If the answer to any of those is no, start there. That is not the boring work before the real work. That is the real work. Everything else – including AI – gets better once you have it done.
TotalBrokerage was built to be that operational foundation. Every transaction, every commission, every compliance check, every financial report in one system. Not because it is an AI product, but because it creates the data infrastructure that makes AI actually useful when you are ready for it.
If you want to see what that foundation looks like, book a demo.
About this survey
The 2024 State of Real Estate Brokerage Technology Survey was conducted by TotalBrokerage in collaboration with T3 Sixty with over 100 respondents from leading brokerages across the United States. The survey covered technology usage, adoption, satisfaction, emerging technology interest, and operational priorities across the industry. When citing 2024 figures, "approximately" reflects that values are drawn from visual survey data.
FAQ
Why is AI the most wanted emerging technology for brokerages in 2024?
Approximately 48% of respondents in the 2024 State of Real Estate Brokerage Technology Survey identified AI as the emerging technology they are most interested in. That is up from virtually no mention in the 2023 survey. The jump reflects the broader wave of AI tools entering the market and a growing belief among brokerage leaders that AI can improve operations, automate repetitive tasks, and enhance reporting. The interest is real, but readiness is a different question entirely.
What does it mean that 30% of brokerages say their tech just checks a box?
It means approximately 30% of respondents said their current technology is not driving productivity or serving as an integral part of their operations. It simply exists – licenses are paid, logins are active, but the tools are not meaningfully contributing to how the brokerage runs. That number was 16.30% in 2023, so the problem is growing. When you combine this with the push for AI, it raises a serious question: if your current tech is not delivering value, what makes you confident a more advanced technology will?
Can AI work without clean data infrastructure?

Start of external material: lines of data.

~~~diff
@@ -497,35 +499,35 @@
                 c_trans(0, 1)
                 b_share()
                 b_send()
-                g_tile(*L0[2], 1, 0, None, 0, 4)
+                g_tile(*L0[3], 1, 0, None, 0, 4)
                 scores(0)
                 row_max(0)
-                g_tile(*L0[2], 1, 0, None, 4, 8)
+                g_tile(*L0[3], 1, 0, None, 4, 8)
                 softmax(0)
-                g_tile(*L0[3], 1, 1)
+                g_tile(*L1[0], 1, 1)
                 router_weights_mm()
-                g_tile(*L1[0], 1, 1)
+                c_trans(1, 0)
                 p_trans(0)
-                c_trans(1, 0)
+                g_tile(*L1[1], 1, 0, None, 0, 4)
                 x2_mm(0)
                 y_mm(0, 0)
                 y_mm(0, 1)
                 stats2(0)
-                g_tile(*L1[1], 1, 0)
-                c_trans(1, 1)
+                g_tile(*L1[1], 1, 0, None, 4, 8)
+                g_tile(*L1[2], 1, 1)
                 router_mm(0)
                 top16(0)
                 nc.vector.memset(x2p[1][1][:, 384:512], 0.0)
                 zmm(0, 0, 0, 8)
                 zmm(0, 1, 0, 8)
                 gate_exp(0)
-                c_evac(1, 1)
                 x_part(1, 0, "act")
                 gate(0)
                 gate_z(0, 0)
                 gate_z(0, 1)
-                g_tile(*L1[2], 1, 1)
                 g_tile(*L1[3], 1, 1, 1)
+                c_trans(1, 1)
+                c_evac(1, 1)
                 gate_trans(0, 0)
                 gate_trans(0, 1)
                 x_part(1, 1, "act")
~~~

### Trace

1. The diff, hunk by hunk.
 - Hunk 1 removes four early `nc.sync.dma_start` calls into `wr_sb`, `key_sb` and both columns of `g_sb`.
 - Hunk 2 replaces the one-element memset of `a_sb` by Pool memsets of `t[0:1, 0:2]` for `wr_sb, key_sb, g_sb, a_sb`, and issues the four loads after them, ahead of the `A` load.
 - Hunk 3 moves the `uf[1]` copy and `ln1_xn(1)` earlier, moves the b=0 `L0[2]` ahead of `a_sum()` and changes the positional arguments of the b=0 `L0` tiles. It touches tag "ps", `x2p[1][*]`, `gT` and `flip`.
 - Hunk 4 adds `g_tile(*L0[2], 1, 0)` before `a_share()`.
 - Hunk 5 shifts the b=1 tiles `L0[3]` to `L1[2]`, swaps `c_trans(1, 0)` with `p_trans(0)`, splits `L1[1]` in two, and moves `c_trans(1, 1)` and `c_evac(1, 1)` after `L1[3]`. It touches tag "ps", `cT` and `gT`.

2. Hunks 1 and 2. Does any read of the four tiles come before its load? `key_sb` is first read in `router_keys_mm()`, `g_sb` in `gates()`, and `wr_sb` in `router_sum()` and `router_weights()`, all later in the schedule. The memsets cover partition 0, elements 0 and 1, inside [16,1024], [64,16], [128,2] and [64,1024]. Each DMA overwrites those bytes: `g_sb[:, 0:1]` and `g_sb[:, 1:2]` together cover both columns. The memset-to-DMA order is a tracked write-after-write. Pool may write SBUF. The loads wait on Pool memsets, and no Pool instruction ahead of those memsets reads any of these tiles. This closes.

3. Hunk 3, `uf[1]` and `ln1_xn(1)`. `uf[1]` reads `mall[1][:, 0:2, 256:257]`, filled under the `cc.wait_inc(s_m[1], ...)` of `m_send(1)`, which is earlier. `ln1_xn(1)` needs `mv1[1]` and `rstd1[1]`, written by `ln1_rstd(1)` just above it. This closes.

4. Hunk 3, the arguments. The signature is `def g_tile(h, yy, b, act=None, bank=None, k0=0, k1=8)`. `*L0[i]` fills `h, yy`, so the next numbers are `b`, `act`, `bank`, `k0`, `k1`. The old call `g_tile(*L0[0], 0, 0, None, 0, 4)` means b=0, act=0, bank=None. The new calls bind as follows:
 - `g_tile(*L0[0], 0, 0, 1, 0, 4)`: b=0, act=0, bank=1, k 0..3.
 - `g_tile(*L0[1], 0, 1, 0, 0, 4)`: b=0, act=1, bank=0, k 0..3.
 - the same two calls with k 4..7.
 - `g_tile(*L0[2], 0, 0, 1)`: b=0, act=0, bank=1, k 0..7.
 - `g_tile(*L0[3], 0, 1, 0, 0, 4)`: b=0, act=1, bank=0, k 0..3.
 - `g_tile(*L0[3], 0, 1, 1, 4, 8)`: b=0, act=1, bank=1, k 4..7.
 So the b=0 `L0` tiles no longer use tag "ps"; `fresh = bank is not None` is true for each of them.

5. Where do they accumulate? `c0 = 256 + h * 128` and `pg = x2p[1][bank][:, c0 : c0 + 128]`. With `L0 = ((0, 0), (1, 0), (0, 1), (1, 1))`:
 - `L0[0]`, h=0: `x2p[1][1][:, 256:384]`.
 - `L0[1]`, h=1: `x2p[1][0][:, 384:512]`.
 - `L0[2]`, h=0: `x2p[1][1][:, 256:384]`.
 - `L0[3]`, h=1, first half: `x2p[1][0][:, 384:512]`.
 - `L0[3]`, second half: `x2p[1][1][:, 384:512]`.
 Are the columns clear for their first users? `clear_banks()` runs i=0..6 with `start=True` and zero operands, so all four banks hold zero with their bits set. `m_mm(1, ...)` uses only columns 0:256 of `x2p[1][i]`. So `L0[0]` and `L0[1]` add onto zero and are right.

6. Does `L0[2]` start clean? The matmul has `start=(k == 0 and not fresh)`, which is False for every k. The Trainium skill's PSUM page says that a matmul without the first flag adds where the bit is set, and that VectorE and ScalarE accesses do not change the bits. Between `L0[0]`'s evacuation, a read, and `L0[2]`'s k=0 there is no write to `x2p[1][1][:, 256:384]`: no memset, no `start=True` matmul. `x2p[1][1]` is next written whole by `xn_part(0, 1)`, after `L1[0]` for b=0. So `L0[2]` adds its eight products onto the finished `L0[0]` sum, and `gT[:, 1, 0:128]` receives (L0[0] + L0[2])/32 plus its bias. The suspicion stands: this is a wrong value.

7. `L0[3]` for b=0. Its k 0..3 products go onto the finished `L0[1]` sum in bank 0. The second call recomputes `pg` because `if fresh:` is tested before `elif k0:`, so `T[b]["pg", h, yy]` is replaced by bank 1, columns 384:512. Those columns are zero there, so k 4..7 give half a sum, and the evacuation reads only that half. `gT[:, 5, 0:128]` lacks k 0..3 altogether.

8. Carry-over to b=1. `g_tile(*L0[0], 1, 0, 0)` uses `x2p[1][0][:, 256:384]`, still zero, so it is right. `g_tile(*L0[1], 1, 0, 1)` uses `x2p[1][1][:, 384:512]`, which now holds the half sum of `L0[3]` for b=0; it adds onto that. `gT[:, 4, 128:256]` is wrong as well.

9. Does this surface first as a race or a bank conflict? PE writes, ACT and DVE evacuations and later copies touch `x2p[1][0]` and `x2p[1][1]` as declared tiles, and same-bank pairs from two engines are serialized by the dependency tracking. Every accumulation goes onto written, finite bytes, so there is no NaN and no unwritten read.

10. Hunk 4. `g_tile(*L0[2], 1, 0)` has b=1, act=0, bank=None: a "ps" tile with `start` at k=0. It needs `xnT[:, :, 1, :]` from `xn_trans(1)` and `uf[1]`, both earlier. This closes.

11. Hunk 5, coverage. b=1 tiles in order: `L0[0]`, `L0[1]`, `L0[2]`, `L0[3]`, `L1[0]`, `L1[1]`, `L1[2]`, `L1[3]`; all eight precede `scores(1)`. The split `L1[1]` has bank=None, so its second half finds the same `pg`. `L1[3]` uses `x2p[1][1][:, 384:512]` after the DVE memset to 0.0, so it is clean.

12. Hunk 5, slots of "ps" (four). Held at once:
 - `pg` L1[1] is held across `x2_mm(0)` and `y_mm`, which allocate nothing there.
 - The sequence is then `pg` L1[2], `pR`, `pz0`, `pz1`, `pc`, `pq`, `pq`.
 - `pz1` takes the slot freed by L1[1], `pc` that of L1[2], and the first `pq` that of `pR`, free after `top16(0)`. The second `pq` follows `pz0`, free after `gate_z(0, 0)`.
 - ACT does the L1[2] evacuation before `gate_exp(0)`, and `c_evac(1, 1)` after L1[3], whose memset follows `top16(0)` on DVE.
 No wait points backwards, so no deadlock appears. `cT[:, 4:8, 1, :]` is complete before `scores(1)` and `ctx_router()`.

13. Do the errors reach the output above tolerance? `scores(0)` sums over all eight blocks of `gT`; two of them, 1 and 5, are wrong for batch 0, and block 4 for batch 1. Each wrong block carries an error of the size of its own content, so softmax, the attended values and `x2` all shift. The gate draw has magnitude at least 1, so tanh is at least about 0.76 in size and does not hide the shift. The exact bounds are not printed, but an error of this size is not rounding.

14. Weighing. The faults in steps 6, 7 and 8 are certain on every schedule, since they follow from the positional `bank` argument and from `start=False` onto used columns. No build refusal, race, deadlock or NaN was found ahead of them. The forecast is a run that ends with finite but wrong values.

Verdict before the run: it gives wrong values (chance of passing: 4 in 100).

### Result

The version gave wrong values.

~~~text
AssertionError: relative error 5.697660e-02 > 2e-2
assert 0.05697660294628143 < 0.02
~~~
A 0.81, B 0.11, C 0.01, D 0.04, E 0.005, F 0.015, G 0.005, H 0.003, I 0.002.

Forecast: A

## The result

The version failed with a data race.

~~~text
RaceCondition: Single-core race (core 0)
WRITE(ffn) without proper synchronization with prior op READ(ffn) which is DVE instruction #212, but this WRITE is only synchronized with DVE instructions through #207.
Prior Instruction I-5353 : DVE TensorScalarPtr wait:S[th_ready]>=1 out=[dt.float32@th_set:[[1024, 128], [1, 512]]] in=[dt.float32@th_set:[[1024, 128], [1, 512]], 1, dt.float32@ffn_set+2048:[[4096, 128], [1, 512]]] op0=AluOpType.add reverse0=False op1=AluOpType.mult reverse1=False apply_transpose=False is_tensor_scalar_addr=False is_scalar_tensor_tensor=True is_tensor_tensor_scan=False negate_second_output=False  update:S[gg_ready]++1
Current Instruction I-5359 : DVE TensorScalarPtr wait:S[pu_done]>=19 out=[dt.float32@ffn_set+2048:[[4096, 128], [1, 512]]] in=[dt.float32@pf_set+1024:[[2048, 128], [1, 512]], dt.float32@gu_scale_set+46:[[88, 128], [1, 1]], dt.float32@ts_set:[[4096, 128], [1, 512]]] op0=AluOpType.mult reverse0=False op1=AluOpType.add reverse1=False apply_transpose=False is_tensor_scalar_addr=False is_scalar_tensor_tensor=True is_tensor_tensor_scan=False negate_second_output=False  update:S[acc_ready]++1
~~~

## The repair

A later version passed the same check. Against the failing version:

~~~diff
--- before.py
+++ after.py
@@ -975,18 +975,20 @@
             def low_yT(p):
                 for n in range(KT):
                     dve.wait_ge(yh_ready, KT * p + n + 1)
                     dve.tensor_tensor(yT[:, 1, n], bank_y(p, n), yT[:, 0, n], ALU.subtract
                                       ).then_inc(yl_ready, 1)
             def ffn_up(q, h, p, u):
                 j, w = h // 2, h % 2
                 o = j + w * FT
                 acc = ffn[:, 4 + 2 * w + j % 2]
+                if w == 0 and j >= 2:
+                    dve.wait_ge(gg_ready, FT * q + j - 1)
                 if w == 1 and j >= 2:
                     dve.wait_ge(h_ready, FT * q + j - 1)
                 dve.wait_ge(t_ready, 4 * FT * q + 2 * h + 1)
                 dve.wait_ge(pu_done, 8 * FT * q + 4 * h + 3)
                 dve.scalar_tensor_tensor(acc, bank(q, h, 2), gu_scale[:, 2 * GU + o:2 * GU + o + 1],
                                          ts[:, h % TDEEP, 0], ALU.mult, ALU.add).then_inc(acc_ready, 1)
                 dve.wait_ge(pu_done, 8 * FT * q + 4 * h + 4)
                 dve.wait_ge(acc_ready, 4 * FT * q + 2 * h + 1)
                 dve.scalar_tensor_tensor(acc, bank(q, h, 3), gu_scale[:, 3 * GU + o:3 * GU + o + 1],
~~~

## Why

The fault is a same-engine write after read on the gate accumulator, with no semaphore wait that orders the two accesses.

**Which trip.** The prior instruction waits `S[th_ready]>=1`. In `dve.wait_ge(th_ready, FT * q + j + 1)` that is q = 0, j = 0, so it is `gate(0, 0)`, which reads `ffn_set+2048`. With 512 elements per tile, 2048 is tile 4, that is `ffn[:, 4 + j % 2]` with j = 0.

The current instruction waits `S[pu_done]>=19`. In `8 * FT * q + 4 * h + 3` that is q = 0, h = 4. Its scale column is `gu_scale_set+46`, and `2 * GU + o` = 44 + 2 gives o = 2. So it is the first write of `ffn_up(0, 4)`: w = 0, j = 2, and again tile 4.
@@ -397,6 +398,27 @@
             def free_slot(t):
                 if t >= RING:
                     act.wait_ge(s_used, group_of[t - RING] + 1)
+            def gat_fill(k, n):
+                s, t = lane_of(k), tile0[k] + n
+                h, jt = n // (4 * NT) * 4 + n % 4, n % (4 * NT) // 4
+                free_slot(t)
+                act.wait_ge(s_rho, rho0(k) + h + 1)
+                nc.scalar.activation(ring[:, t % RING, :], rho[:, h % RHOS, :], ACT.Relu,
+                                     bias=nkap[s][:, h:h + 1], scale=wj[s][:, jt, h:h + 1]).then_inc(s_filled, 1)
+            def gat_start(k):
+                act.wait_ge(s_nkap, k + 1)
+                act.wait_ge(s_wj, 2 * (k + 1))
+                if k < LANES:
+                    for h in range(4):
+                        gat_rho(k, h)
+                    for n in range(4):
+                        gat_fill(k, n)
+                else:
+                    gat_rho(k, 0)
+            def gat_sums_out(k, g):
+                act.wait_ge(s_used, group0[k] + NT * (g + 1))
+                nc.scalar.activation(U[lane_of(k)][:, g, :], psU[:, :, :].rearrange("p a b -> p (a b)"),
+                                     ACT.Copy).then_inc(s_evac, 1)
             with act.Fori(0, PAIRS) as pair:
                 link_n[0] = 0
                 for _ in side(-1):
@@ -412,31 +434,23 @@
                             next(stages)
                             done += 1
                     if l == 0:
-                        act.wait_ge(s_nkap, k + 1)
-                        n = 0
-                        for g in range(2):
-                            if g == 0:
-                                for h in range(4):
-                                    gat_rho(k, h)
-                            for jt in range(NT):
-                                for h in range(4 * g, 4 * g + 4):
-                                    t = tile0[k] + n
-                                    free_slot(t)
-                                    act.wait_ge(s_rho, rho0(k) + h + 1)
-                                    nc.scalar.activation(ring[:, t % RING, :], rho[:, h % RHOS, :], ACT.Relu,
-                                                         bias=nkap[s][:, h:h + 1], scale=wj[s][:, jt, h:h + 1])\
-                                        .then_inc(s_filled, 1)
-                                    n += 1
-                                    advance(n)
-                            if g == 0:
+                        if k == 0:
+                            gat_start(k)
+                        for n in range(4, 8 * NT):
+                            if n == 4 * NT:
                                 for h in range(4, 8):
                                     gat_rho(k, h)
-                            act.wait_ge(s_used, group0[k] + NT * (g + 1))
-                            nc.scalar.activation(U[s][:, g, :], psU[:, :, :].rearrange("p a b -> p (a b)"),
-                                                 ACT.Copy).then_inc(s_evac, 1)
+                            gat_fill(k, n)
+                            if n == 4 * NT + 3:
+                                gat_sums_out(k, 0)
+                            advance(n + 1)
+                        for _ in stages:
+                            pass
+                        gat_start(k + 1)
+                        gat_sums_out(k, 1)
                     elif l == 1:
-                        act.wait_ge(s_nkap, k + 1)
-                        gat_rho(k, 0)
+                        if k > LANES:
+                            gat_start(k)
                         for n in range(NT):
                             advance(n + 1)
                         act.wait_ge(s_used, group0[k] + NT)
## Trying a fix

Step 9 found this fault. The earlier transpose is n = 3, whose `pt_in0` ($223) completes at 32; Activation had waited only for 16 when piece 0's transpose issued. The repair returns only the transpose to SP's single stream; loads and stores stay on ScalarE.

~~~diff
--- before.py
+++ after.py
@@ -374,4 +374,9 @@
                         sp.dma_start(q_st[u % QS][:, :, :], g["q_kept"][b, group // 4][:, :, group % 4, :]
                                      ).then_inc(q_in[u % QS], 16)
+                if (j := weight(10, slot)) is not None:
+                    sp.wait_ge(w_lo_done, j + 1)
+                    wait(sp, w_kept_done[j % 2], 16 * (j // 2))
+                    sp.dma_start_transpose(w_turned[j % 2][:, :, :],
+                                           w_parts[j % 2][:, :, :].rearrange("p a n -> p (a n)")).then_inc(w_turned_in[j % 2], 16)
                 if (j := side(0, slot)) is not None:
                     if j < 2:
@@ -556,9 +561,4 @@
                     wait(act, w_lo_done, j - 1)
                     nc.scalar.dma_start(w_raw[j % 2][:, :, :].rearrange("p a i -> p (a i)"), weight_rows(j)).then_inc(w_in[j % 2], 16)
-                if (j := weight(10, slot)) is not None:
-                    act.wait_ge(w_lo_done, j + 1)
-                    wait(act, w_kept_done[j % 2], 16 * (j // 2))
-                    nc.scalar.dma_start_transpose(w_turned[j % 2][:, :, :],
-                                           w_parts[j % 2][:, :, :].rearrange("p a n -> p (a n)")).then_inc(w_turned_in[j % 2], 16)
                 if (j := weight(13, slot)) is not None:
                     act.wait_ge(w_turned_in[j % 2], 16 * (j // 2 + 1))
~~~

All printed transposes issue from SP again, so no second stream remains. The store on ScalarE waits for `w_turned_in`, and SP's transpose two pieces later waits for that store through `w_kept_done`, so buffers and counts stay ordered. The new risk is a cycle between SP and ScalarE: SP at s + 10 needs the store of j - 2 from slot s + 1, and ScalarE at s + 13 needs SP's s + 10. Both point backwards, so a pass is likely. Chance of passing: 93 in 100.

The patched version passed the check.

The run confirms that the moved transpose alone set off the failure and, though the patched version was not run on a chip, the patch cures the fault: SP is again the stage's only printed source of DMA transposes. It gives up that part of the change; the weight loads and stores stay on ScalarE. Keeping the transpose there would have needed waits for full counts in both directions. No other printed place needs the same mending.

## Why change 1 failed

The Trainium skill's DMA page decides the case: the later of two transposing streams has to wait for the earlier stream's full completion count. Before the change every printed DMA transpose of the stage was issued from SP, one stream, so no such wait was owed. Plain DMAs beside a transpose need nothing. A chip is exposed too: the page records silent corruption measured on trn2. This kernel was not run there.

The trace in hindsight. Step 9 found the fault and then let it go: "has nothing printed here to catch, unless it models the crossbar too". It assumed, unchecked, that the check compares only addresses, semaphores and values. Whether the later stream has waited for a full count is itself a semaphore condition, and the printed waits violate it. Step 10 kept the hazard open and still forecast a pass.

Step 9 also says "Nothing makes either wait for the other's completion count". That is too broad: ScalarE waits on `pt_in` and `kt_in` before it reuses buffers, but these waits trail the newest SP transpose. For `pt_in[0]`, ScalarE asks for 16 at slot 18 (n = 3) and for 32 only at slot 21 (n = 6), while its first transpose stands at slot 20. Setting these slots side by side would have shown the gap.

Not in any meaningful way. AI depends on structured, connected, and accurate data to deliver useful output. If your transaction data is in one system, commissions are calculated in spreadsheets, and compliance documents live in shared drives, there is no coherent dataset for AI to analyze. You end up with generic outputs at best and inaccurate ones at worst. The brokerages positioned to benefit from AI are the ones that have already centralized their operational data in a single system of record.
What should a brokerage do before investing in AI tools?
Start with the foundation. Get all your operational data – transactions, commissions, compliance, agent activity – into one connected platform. Make sure adoption is high enough that the data is complete and current. Build reporting that lets you answer questions about your brokerage's performance without manual work. Once that infrastructure is in place, AI tools have something real to work with and can deliver actual value instead of surface-level gimmicks.
How does TotalBrokerage relate to AI readiness?
TotalBrokerage is not an AI product. It is the back-office operating system that centralizes transactions, commissions, compliance, and reporting into one platform. That centralization creates the clean, structured, connected data that AI needs to be useful. When your operational data is already in one place and your reporting is already accurate, adding AI capabilities on top becomes a practical step forward instead of a leap of faith built on fragmented data.
What was the overall technology adoption rate among surveyed brokerages?
The results were mixed. Approximately 28% of brokerages reported overall tech adoption below 20%. Approximately 12% fell between 20-49%. On the higher end, approximately 28% reported adoption between 51-80%, and approximately 20% said adoption was above 80%. The bottom line: a significant portion of brokerages have low adoption of the tools they already pay for, which makes the push for more advanced technology like AI premature without addressing underlying engagement first.